Autor: Olgierd Świerzewski
Tytuł: Master
Liczba stron: 528
Data wydania: 18 maja 2016 r.
Forma: książka papierowa
Wydawnictwo: Wydawnictwo Muza
Źródło: egzemplarz recenzencki
Bywają książki świetne, których przeczytanie trwa krótką chwilę. Są też dobre, których lektura trwa ładne kilka dni. Nie dzieje się tak, z powodu słabej jakości. Jest to dla mnie niezrozumiałe, ale czasami zdarza mi się, że długi czas spędzam przy jednym tytule.
Taka sytuacja miała miejsce przy "Masterze". Książka jest niezła, wiem, że zainteresuje grono osób, zwłaszcza mężczyzn. Tematem jest praca w korporacji.
Alex wiele przeszedł. Życie pokazało, że nie warto być słabym, a dużo osiągnąć można tylko za pomocą stanowczości i nie zawsze "czystych kroków, intencji.
Moim głównym "zarzutem" wobec "Mastera" jest to, że akcja toczy się wolno.
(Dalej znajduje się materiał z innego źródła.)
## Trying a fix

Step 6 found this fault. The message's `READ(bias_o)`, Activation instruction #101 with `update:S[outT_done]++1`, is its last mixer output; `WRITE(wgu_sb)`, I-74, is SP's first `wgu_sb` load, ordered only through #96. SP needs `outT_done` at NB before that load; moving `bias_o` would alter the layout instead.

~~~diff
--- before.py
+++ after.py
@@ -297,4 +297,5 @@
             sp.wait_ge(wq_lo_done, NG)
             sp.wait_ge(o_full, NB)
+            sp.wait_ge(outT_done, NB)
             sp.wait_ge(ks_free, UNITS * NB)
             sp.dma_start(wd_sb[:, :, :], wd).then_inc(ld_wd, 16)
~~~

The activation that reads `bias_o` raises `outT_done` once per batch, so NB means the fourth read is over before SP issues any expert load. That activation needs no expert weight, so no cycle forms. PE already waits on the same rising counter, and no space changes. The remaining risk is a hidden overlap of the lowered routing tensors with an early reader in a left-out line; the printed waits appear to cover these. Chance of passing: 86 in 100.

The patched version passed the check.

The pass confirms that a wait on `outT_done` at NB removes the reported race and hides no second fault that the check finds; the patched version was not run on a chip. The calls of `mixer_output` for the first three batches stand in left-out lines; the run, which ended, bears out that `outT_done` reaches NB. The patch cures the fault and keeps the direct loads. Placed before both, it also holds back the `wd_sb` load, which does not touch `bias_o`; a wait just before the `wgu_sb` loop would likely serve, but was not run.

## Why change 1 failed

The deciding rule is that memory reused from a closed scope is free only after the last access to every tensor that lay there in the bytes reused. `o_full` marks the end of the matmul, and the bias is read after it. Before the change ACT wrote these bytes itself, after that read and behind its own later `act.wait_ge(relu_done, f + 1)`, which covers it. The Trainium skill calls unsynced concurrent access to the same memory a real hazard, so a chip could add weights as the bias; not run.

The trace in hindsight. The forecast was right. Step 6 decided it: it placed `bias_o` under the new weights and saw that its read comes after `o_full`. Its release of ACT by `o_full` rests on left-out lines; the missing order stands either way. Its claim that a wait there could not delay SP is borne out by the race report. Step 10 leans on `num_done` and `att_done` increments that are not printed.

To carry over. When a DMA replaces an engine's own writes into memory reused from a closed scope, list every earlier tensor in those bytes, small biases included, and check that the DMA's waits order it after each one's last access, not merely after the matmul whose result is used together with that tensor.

Lubię, gdy jedno wydarzenie goni drugie i gdy jest dużo afer- zarówno związanych z życiem osobistym, jak i zawodowym, kryminalne też.
Jestem pełna podziwu, że Olgierdowi Świerzewskiemu udało się napisać tak interesującą książkę. Być może odłożyłabym ją wcześniej, jednak ciekawość zakończenia wygrała. Alex bezpardonowo rozprawiał się ze swoimi wrogami, z przyjaciółmi również. Mam wrażenie, że wpływ na jego zachowanie miało odejście ojca i śmierć matki.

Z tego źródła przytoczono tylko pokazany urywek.